И тут, когда под жаркие рукоплескания (естественно, и мои тоже, разве что не слишком жаркие) Лариса, опустив глаза долу, отправилась обратно к столу, а Арнольд отнял крышку от корпуса и опустил на клавиатуру, чтобы последовать за Ларисой, только уже в роли скромного чичероне, тут меня вдруг подняло из-за стола:
— А можно я тоже?
Молчание, последовавшее в ответ, было громовым.
И только Ира, спустя бог знает какое время, проговорила, протрепетав легким смешком:
— А ты разве умеешь?
— Ну, чижика-пыжика-то, — сказал я.
Надо полагать, последний шар, что я вкатил в желудок, был избыточным. Точнее, вторая половина его. Не следовало позволять его себе весь целиком. Как бы ты ни умел пить, всегда можно заступить грань равновесия. Я и заступил.
Первым делом я продемонстрировал Ире «чижика-пыжика»: прошелся по всем октавам в бурном пассаже, который имелся у меня в одной из моих вещей и который, честно говоря, я туда для того и вставил, чтобы демонстрировать технику. После чего, не делая перерыва, перекатился к самой своей спокойной, выдержанной, можно сказать, прозрачной, самой своей консонансной пьеске. А там уже обрушил на головы публики весь свой запас. Все, что я насочинял в тот год перед армией. Вплоть до тех песенок на собственные слова, под которые так хорошо балделось в компаниях.

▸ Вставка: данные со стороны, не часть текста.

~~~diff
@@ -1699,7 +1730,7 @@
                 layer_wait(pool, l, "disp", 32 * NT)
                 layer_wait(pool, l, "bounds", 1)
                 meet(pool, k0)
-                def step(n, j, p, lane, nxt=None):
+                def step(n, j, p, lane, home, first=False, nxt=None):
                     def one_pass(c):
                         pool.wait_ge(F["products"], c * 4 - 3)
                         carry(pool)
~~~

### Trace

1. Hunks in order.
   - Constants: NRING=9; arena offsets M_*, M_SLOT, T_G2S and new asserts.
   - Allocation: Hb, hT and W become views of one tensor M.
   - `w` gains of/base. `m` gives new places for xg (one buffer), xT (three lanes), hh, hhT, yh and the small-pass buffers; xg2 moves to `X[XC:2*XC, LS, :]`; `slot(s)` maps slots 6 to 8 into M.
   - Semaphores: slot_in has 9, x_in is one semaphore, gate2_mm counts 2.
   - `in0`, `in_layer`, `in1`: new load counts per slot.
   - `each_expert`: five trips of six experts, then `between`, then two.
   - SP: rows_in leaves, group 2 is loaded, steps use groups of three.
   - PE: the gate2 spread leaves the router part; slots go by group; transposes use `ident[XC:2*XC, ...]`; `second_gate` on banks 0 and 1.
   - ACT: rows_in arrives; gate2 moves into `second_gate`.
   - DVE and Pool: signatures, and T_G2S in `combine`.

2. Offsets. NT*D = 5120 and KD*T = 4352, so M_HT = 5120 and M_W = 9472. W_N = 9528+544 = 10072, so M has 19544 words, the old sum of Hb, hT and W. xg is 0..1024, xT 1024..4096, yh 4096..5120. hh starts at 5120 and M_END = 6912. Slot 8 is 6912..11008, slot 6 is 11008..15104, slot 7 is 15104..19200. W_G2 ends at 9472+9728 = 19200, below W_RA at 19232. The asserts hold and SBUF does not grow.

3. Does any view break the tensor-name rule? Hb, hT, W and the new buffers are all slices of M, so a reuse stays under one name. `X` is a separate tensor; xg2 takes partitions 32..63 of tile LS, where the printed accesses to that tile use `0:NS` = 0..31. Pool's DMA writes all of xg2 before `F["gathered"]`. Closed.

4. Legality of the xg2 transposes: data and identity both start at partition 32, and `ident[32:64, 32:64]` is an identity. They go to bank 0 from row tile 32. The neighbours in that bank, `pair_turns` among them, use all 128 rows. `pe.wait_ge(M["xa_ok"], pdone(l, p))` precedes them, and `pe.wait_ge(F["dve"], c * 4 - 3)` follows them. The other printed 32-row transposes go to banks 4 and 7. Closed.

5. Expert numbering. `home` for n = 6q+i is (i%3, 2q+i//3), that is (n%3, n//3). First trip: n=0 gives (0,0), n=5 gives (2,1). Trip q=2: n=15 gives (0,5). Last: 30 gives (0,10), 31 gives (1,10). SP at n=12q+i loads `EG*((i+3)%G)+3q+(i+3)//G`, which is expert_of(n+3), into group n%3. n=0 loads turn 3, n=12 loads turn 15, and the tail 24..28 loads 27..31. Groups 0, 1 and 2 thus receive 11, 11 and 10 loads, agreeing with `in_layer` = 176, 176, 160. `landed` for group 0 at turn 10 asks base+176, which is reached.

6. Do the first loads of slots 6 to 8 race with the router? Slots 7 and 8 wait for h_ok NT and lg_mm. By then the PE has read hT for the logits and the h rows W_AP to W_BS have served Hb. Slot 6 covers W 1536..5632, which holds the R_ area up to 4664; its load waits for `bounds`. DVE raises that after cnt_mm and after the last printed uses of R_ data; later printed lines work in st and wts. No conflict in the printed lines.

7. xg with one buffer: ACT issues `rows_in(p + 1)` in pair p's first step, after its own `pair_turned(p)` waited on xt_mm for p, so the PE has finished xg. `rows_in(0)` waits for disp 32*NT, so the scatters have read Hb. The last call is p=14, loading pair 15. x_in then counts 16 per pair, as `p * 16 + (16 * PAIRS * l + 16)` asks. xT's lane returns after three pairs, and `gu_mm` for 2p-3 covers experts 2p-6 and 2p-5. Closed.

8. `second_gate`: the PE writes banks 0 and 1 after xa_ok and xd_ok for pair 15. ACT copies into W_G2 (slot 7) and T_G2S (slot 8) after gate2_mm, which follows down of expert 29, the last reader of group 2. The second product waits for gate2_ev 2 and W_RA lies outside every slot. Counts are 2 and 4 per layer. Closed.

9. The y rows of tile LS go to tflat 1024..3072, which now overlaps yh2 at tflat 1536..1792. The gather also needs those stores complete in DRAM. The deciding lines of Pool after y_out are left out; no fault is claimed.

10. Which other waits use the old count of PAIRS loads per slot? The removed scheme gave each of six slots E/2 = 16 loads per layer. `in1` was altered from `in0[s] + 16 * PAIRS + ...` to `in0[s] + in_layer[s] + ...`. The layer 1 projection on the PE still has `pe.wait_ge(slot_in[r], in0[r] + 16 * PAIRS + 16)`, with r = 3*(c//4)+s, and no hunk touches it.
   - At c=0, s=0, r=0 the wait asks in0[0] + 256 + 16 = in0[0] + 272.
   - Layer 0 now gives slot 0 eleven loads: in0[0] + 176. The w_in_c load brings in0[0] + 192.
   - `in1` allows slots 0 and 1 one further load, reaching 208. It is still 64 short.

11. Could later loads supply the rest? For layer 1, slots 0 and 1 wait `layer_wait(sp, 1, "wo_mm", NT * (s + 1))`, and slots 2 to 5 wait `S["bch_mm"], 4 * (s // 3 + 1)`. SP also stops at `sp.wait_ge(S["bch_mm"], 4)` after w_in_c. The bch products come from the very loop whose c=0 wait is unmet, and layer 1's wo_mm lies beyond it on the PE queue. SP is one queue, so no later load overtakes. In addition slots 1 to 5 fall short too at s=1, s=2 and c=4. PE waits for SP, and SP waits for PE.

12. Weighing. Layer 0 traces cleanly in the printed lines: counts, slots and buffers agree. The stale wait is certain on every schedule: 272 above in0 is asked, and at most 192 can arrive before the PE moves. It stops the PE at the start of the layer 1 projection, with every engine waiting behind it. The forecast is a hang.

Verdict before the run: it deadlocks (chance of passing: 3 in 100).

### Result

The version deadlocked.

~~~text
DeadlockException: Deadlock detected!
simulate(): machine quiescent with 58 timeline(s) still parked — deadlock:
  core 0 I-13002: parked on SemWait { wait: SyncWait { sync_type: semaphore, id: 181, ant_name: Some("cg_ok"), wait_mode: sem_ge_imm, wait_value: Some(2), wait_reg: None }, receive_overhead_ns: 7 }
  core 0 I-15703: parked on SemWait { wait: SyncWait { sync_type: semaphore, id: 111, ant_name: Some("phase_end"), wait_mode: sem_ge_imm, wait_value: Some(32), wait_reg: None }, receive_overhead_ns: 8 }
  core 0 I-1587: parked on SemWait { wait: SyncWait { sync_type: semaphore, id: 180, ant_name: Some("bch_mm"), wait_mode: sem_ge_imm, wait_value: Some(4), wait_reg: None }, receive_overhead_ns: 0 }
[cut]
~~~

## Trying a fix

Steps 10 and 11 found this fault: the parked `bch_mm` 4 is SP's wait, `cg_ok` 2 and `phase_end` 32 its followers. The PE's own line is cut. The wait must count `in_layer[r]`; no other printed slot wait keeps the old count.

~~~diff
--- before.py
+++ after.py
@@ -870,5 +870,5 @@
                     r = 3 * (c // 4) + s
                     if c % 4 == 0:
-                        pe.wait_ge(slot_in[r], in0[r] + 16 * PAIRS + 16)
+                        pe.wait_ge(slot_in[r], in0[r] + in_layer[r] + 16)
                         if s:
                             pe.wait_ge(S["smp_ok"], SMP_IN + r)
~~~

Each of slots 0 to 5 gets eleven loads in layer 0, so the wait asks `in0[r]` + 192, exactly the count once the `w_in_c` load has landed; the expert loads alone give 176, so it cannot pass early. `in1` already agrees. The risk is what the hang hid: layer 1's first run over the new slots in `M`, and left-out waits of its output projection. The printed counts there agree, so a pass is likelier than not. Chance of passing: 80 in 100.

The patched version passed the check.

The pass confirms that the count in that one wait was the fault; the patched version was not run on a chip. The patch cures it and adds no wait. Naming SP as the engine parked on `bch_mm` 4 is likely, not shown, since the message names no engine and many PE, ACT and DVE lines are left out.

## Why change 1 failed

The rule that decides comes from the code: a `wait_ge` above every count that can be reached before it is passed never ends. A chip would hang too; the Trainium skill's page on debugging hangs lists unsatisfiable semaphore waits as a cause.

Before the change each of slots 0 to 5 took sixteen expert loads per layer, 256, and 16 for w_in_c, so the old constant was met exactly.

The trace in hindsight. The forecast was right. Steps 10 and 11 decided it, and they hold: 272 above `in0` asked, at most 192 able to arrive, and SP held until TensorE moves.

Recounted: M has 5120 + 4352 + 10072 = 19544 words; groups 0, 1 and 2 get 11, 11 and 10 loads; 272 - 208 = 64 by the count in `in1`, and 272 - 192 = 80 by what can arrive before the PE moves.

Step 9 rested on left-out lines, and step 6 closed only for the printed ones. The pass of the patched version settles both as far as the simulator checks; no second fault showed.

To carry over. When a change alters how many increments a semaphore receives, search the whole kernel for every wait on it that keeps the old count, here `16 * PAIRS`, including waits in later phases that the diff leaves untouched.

Пальцы у меня за те дни, что я безвылазно сидел дома и играл для Леки, замечательно разработались, избыв армейскую заскорузлость, я был в состоянии взять любой аккорд и хоть целую минуту трелить сто двадцать восьмыми. Хотя, конечно, я слышал, как я играю. Уж и мазал же я мимо нот. А звуки временами слипались так — будто я варил из них кашу. Все же этот внук лауреата и орденоносца сидел за инструментом каждый день, а я два года не прикасался к нему вообще.
Но зато мои бабочки не были наколотыми на булавку — в этом я не сомневался. Это был не пережеванный, размоченный жмых, а живая луговая трава. Отец, немало скептически настроенный по отношению ко мне, отзывался о моих сочинениях весьма недурственно, и почему я не должен был верить ему? Пусть вот утрется! Посмотрю я на его физиономию.